Heavyweight LGIM joins shareholder rebellion against Shell’s plans to curb carbon emissions because it’s “not advanced enough”
- LGIM, Legal & General’s wealth management arm, said Shell’s plans were “unreliable.”
- Part of 30% LGIM to support a resolution by shareholder activist group Follow this
- Follow this prompted shell to set “inspiring” goals to combat emissions
- Another UK asset manager, Sarasin & Partners, has also put pressure on Shell and BP, saying it is not “serious” about achieving its net-zero emission target.
Legal & General’s wealth management department emerged as one of the investors who voted against the Royal Dutch Shell’s climate program last week.
LGIM acknowledged some progress today, saying that oil majors’ goals to reduce carbon emissions and oil and gas production are unreliable and inadequate for tackling climate change. Said.
A £ 1.3 trillion saver cash asset manager is working to encourage investees to act responsibly as part of it. Widespread promotion by legal and general to become more environmentally friendly..
“Shell must fall”: Protesters at Shell headquarters in The Hague last week
“The strength of the oil and gas production plans disclosed as the provisional target (until 2035) has not reached the level of ambition needed to ensure that the company is consistent with the 1.5C route. I’m still worried. ” LGIM told Guardian today.
Comments commented that about 30% of investors voted in favor of a resolution submitted by shareholder activist group Follow This, so Anglo-Netherlands companies set “exciting” goals to combat greenhouse gas emissions. Prompted to.
At its annual shareholders’ meeting last Tuesday, LGIM was one of the investors in support of a resolution that Shell’s board of directors called for a rejection.
One in ten shareholders voted against Shell’s energy transition strategy.
The plan, which was rejected by some shareholders, was announced by Shell in February. The company said it aims to reduce the overall carbon strength of the energy it produces by 2030 by 20% and by 2035 by 45%.
The ultimate goal of the shell is to reach zero net emissions By 2050-but He first admitted that the current plan was not enough to reach the goal.
“It is important to note that as of February 11, 2021, Shell’s operational plans and budgets do not reflect Shell’s net zero emissions target,” the group was buried in a February statement. I mentioned it in a note.

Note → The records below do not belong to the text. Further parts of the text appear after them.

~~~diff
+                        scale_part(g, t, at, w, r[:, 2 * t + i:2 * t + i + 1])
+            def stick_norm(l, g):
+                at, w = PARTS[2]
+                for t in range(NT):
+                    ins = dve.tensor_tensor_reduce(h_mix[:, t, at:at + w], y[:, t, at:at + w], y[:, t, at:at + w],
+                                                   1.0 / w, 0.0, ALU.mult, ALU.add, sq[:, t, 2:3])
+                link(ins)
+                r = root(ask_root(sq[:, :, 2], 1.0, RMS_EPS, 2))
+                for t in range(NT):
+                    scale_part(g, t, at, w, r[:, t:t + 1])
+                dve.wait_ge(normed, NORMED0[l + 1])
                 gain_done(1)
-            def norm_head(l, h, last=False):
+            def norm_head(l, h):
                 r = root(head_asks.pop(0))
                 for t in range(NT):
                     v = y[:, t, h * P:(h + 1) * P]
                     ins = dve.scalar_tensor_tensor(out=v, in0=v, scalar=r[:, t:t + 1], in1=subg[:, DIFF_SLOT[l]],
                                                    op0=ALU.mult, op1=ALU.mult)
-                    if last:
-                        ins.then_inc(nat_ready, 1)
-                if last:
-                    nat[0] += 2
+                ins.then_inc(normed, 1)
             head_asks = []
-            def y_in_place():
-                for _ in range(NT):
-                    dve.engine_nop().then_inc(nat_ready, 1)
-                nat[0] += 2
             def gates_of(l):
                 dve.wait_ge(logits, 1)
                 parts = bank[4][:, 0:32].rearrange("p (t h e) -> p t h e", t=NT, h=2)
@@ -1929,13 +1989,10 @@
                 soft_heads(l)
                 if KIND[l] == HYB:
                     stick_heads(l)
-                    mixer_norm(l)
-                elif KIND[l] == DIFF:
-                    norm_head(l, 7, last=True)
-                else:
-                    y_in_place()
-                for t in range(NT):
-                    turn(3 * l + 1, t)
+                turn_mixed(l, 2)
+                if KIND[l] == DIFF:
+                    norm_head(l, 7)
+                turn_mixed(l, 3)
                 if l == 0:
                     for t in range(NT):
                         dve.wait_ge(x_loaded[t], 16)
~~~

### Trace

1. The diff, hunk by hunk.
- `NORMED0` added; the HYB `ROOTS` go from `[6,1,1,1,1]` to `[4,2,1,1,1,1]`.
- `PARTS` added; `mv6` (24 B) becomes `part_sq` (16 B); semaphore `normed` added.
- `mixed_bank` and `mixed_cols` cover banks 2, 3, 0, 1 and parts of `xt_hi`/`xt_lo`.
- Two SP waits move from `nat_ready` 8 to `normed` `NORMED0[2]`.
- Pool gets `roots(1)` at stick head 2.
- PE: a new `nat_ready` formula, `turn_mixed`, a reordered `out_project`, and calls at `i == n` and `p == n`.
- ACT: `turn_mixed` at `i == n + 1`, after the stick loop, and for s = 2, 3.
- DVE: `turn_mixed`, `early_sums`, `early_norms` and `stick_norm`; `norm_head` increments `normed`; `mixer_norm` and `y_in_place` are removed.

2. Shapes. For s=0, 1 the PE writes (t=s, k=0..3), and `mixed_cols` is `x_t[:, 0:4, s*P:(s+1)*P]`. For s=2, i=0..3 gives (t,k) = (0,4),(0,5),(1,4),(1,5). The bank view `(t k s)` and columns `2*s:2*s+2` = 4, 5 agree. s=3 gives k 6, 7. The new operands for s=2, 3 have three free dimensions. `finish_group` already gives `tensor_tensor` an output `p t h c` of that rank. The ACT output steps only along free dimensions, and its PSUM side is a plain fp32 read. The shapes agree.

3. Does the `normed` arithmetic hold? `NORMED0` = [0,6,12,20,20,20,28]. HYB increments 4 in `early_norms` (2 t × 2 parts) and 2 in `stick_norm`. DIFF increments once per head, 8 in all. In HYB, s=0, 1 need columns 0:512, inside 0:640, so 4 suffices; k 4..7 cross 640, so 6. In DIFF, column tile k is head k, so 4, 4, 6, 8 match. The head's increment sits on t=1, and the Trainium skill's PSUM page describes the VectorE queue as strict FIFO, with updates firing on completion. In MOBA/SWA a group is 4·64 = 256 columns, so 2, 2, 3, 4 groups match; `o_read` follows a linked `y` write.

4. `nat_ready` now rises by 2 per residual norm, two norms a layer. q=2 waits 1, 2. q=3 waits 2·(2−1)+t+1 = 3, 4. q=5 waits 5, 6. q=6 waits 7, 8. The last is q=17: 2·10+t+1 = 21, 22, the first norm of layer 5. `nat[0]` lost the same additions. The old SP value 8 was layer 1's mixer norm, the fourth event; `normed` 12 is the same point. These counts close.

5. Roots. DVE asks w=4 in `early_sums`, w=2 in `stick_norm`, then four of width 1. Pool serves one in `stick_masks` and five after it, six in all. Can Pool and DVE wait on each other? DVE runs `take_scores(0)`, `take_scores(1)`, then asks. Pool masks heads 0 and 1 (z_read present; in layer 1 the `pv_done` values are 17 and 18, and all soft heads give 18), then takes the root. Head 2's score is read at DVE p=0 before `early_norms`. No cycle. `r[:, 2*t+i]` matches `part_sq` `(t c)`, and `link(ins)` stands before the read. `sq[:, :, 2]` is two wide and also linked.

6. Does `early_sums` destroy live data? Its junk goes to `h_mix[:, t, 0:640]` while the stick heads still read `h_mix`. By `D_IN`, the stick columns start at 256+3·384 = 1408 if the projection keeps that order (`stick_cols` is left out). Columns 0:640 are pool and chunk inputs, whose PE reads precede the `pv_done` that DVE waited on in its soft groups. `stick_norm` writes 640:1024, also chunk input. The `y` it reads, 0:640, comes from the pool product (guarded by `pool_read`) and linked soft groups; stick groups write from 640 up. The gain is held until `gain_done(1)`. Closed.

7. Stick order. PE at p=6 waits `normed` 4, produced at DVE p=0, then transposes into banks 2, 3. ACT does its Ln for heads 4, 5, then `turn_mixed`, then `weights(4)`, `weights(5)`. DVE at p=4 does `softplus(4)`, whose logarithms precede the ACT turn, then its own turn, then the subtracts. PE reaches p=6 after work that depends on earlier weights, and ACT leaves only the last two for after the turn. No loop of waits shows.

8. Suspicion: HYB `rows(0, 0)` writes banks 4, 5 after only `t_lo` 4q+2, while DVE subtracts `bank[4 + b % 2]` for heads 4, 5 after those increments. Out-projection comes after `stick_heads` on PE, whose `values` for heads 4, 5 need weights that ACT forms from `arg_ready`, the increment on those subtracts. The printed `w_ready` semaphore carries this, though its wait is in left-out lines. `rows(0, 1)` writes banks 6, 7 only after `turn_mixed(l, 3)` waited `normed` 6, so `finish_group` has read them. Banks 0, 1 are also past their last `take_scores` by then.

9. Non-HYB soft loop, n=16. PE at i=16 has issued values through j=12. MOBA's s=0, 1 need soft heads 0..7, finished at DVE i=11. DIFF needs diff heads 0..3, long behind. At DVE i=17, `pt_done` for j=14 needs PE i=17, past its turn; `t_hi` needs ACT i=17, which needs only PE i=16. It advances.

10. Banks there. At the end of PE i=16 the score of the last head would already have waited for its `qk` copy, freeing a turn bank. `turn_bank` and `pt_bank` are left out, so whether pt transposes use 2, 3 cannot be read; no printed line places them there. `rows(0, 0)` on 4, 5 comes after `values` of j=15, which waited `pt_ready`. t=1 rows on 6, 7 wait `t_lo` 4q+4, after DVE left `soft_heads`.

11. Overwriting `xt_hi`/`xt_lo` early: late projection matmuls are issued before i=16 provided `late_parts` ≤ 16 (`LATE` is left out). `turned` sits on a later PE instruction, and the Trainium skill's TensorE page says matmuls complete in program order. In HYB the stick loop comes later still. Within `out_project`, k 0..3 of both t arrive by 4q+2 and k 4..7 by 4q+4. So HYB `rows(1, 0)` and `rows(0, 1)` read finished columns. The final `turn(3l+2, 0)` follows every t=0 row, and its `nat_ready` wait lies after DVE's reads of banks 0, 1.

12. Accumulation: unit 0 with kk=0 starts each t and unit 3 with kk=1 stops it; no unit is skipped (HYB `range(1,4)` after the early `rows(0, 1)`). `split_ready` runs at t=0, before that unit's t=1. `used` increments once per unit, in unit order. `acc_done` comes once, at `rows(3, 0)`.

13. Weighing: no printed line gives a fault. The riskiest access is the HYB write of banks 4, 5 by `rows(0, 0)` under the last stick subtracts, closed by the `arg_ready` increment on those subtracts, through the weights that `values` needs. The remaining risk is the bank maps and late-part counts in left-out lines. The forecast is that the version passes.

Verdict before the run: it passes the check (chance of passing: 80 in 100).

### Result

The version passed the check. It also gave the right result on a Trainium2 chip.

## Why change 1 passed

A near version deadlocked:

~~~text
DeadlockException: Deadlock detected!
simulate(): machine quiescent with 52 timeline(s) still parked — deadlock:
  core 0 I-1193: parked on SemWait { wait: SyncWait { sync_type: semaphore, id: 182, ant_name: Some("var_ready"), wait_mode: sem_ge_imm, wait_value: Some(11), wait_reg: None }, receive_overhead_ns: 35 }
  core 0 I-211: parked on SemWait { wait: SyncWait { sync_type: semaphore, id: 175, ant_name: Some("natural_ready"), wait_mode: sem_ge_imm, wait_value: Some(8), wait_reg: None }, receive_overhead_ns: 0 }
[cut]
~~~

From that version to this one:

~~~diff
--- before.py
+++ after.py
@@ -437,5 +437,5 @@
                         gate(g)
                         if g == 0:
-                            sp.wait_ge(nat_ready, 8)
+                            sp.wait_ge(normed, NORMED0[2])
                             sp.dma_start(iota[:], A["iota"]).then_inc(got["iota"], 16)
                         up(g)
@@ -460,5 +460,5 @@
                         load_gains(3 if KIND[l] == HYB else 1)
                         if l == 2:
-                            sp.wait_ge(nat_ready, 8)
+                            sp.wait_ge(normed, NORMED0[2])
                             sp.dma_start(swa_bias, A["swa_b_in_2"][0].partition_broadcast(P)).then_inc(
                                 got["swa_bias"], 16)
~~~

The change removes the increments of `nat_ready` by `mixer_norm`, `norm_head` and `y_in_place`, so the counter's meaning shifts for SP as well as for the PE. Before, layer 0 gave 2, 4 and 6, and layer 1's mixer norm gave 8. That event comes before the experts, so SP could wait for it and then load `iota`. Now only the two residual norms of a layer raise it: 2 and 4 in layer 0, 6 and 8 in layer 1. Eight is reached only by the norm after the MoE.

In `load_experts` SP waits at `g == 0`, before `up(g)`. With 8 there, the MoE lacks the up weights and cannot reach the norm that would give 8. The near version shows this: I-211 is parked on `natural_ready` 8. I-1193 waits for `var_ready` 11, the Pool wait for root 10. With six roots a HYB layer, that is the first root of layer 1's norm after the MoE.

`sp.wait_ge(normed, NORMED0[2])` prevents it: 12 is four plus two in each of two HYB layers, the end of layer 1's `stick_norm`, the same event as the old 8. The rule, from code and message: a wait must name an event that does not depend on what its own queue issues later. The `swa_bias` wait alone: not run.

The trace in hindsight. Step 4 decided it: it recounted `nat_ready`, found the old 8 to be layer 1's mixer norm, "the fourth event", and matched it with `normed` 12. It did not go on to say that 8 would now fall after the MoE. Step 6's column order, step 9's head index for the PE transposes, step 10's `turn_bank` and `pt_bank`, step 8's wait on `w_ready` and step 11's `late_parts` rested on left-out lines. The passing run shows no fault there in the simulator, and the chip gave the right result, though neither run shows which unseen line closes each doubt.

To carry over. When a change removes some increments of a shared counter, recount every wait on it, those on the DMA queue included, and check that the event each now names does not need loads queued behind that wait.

Follow This activists argued that absolute shell emissions could be reduced by just 10% over the next decade, and said LGIM supported a group of activists “on this occasion.”
Another UK asset manager, Sarasin & Partners, also recently put pressure on Shell and BP, saying it wasn’t “serious” about achieving its net-zero emission target.
Natasha Landell-Mills of Sarasin & Partners said this was due to the fact that they are still spending a lot of money on oil production and working on unrealistic prices and demand forecasts for oil and gas.
She states: ‘Beyond the eye-catching Net Zero ambitions announced to shareholders, two things are clear. First, most of their capital investment continues to replenish their fossil fuel supply.
“Second, these ambitions are possible only because the balance sheet continues to be supported by overly optimistic assumptions of future cash flows from oil and gas sales.”
Ben van Beurden, CEO of Royal Dutch Shell
She concluded that: “BP and Shell don’t believe they can take it seriously to reach Net Zero until their accounts and capital spending plans meet their goals.”
The International Energy Agency (IEA) said investors should stop funding new oil, gas and coal supply projects if the world wants to reach net zero emissions by 2050.
However, Shell plans to increase its investment in low carbon over the next few years, but at least 75 percent of its spending will continue to go to oil and gas.
In February, the group also announced that it would increase its production of liquefied natural gas by 2025, promising to strengthen wind and solar power throughout its business, unlike its rivals BP and Total. It was.
Shell CEO Ben van Baden said last week that investor support was “important” as the focus of the business shifted and “trying to fully understand” why he voted. Said.
Under the Paris Agreement, nearly 200 countries have agreed to limit global temperature rise to less than 2 ° C, aiming to stay above pre-industrial levels by 1.5 ° C.